*WORK TO BE COMPLETED*
Your response must be the entire set of entries, reproduced word for word.

*RECORDED INFORMATION*

⟨

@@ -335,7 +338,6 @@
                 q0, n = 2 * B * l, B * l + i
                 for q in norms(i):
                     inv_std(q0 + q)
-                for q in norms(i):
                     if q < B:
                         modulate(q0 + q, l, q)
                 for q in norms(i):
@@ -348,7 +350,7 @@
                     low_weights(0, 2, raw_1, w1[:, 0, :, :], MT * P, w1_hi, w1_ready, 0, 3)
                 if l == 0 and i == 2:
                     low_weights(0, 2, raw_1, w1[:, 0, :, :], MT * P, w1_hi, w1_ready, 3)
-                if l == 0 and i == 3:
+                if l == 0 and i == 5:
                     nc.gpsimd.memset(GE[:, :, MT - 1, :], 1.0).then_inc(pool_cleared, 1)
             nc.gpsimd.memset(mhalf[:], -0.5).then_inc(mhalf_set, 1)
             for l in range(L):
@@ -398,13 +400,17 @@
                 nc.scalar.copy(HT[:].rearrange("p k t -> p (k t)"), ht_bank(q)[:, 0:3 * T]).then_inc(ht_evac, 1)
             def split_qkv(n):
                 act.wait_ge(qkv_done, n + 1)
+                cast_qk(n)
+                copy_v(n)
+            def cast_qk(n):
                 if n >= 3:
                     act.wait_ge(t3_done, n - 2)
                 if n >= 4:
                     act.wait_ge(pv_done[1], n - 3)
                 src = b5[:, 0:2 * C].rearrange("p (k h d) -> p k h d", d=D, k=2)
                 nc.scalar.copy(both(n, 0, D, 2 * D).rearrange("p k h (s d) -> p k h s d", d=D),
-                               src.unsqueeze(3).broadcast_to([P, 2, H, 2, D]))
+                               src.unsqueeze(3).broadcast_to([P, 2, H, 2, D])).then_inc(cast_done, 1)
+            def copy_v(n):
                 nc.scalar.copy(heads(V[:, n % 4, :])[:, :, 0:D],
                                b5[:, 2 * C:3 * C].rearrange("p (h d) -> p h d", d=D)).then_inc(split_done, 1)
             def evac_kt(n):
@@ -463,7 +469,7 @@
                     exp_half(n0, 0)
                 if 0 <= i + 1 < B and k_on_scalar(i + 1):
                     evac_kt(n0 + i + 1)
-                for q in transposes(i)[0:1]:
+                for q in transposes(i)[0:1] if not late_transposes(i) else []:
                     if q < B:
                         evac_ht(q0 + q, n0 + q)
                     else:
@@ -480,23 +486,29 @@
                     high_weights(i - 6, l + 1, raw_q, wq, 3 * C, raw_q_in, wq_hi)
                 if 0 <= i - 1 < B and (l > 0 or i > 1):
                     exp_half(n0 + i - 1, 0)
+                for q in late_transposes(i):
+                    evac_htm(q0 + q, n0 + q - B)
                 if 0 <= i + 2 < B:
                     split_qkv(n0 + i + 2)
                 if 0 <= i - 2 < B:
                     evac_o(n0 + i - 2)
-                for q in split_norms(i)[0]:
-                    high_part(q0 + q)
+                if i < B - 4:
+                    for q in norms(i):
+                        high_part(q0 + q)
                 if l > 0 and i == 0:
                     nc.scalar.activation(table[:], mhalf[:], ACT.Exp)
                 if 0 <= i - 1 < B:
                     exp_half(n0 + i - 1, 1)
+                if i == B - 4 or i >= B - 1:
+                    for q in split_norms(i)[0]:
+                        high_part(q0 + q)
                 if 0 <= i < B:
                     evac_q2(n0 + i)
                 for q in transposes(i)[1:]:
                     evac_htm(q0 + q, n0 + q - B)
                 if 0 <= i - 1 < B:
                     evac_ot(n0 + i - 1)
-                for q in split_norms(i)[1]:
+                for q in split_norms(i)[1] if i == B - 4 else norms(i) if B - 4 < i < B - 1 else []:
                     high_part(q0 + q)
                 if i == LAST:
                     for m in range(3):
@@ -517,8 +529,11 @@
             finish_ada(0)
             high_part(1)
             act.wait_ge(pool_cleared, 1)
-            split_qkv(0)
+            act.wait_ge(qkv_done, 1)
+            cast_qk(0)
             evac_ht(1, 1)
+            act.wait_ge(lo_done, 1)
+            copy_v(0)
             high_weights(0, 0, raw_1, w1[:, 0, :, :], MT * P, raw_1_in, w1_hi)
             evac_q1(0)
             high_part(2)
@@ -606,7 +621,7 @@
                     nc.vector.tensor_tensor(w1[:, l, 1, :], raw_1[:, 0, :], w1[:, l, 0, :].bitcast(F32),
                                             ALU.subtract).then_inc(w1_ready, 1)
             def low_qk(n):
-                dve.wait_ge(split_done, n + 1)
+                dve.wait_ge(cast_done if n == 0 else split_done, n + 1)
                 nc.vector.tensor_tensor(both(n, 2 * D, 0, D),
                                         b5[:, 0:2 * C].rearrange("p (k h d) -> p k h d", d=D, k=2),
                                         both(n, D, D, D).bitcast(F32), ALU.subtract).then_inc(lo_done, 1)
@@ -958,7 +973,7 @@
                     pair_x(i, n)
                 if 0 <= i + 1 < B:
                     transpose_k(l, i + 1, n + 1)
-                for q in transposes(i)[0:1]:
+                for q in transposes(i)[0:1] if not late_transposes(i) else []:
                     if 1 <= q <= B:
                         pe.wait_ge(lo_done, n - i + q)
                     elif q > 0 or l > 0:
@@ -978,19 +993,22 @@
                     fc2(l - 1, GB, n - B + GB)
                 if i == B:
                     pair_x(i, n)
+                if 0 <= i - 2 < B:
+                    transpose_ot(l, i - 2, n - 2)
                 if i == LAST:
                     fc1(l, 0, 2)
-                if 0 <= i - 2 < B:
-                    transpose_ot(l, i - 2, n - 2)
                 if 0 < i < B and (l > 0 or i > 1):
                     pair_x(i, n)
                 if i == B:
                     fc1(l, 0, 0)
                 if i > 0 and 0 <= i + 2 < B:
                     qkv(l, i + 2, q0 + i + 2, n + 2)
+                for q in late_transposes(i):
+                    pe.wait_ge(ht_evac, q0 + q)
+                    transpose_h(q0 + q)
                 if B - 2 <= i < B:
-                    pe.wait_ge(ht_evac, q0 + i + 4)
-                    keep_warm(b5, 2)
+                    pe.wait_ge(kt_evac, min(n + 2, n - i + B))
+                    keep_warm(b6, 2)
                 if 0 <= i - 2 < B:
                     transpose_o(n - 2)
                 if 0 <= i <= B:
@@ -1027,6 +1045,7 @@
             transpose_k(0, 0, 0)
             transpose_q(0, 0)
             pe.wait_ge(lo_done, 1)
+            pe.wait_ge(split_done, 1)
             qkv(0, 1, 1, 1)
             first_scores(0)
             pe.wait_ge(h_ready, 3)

⟩

*EXERCISE RESULT*
@@ -335,7 +338,6 @@
                 q0, n = 2 * B * l, B * l + i
                 for q in norms(i):
                     inv_std(q0 + q)
-                for q in norms(i):
                     if q < B:
                         modulate(q0 + q, l, q)
                 for q in norms(i):
@@ -348,7 +350,7 @@
                     low_weights(0, 2, raw_1, w1[:, 0, :, :], MT * P, w1_hi, w1_ready, 0, 3)
                 if l == 0 and i == 2:
                     low_weights(0, 2, raw_1, w1[:, 0, :, :], MT * P, w1_hi, w1_ready, 3)
-                if l == 0 and i == 3:
+                if l == 0 and i == 5:
                     nc.gpsimd.memset(GE[:, :, MT - 1, :], 1.0).then_inc(pool_cleared, 1)
             nc.gpsimd.memset(mhalf[:], -0.5).then_inc(mhalf_set, 1)
             for l in range(L):
@@ -398,13 +400,17 @@
                 nc.scalar.copy(HT[:].rearrange("p k t -> p (k t)"), ht_bank(q)[:, 0:3 * T]).then_inc(ht_evac, 1)
             def split_qkv(n):
                 act.wait_ge(qkv_done, n + 1)
+                cast_qk(n)
+                copy_v(n)
+            def cast_qk(n):
                 if n >= 3:
                     act.wait_ge(t3_done, n - 2)
                 if n >= 4:
                     act.wait_ge(pv_done[1], n - 3)
                 src = b5[:, 0:2 * C].rearrange("p (k h d) -> p k h d", d=D, k=2)
                 nc.scalar.copy(both(n, 0, D, 2 * D).rearrange("p k h (s d) -> p k h s d", d=D),
-                               src.unsqueeze(3).broadcast_to([P, 2, H, 2, D]))
+                               src.unsqueeze(3).broadcast_to([P, 2, H, 2, D])).then_inc(cast_done, 1)
+            def copy_v(n):
                 nc.scalar.copy(heads(V[:, n % 4, :])[:, :, 0:D],
                                b5[:, 2 * C:3 * C].rearrange("p (h d) -> p h d", d=D)).then_inc(split_done, 1)
             def evac_kt(n):
@@ -463,7 +469,7 @@
                     exp_half(n0, 0)
                 if 0 <= i + 1 < B and k_on_scalar(i + 1):
                     evac_kt(n0 + i + 1)
-                for q in transposes(i)[0:1]:
+                for q in transposes(i)[0:1] if not late_transposes(i) else []:
                     if q < B:
                         evac_ht(q0 + q, n0 + q)
                     else:
@@ -480,23 +486,29 @@
                     high_weights(i - 6, l + 1, raw_q, wq, 3 * C, raw_q_in, wq_hi)
                 if 0 <= i - 1 < B and (l > 0 or i > 1):
                     exp_half(n0 + i - 1, 0)
+                for q in late_transposes(i):
+                    evac_htm(q0 + q, n0 + q - B)
                 if 0 <= i + 2 < B:
                     split_qkv(n0 + i + 2)
                 if 0 <= i - 2 < B:
                     evac_o(n0 + i - 2)
-                for q in split_norms(i)[0]:
-                    high_part(q0 + q)
+                if i < B - 4:
+                    for q in norms(i):
+                        high_part(q0 + q)
                 if l > 0 and i == 0:
                     nc.scalar.activation(table[:], mhalf[:], ACT.Exp)
                 if 0 <= i - 1 < B:
                     exp_half(n0 + i - 1, 1)
+                if i == B - 4 or i >= B - 1:
+                    for q in split_norms(i)[0]:
+                        high_part(q0 + q)
                 if 0 <= i < B:
                     evac_q2(n0 + i)
                 for q in transposes(i)[1:]:
                     evac_htm(q0 + q, n0 + q - B)
                 if 0 <= i - 1 < B:
                     evac_ot(n0 + i - 1)
-                for q in split_norms(i)[1]:
+                for q in split_norms(i)[1] if i == B - 4 else norms(i) if B - 4 < i < B - 1 else []:
                     high_part(q0 + q)
                 if i == LAST:
                     for m in range(3):
@@ -517,8 +529,11 @@
             finish_ada(0)
             high_part(1)
             act.wait_ge(pool_cleared, 1)
-            split_qkv(0)
+            act.wait_ge(qkv_done, 1)
+            cast_qk(0)
             evac_ht(1, 1)
+            act.wait_ge(lo_done, 1)
+            copy_v(0)
             high_weights(0, 0, raw_1, w1[:, 0, :, :], MT * P, raw_1_in, w1_hi)
             evac_q1(0)
             high_part(2)
@@ -606,7 +621,7 @@
                     nc.vector.tensor_tensor(w1[:, l, 1, :], raw_1[:, 0, :], w1[:, l, 0, :].bitcast(F32),
                                             ALU.subtract).then_inc(w1_ready, 1)
             def low_qk(n):
-                dve.wait_ge(split_done, n + 1)
+                dve.wait_ge(cast_done if n == 0 else split_done, n + 1)
                 nc.vector.tensor_tensor(both(n, 2 * D, 0, D),
                                         b5[:, 0:2 * C].rearrange("p (k h d) -> p k h d", d=D, k=2),
                                         both(n, D, D, D).bitcast(F32), ALU.subtract).then_inc(lo_done, 1)
@@ -958,7 +973,7 @@
                     pair_x(i, n)
                 if 0 <= i + 1 < B:
                     transpose_k(l, i + 1, n + 1)
-                for q in transposes(i)[0:1]:
+                for q in transposes(i)[0:1] if not late_transposes(i) else []:
                     if 1 <= q <= B:
                         pe.wait_ge(lo_done, n - i + q)
                     elif q > 0 or l > 0:
@@ -978,19 +993,22 @@
                     fc2(l - 1, GB, n - B + GB)
                 if i == B:
                     pair_x(i, n)
+                if 0 <= i - 2 < B:
+                    transpose_ot(l, i - 2, n - 2)
                 if i == LAST:
                     fc1(l, 0, 2)
-                if 0 <= i - 2 < B:
-                    transpose_ot(l, i - 2, n - 2)
                 if 0 < i < B and (l > 0 or i > 1):
                     pair_x(i, n)
                 if i == B:
                     fc1(l, 0, 0)
                 if i > 0 and 0 <= i + 2 < B:
                     qkv(l, i + 2, q0 + i + 2, n + 2)
+                for q in late_transposes(i):
+                    pe.wait_ge(ht_evac, q0 + q)
+                    transpose_h(q0 + q)
                 if B - 2 <= i < B:
-                    pe.wait_ge(ht_evac, q0 + i + 4)
-                    keep_warm(b5, 2)
+                    pe.wait_ge(kt_evac, min(n + 2, n - i + B))
+                    keep_warm(b6, 2)
                 if 0 <= i - 2 < B:
                     transpose_o(n - 2)
                 if 0 <= i <= B:
@@ -1027,6 +1045,7 @@
             transpose_k(0, 0, 0)
             transpose_q(0, 0)
             pe.wait_ge(lo_done, 1)
+            pe.wait_ge(split_done, 1)
             qkv(0, 1, 1, 1)
             first_scores(0)
             pe.wait_ge(h_ready, 3)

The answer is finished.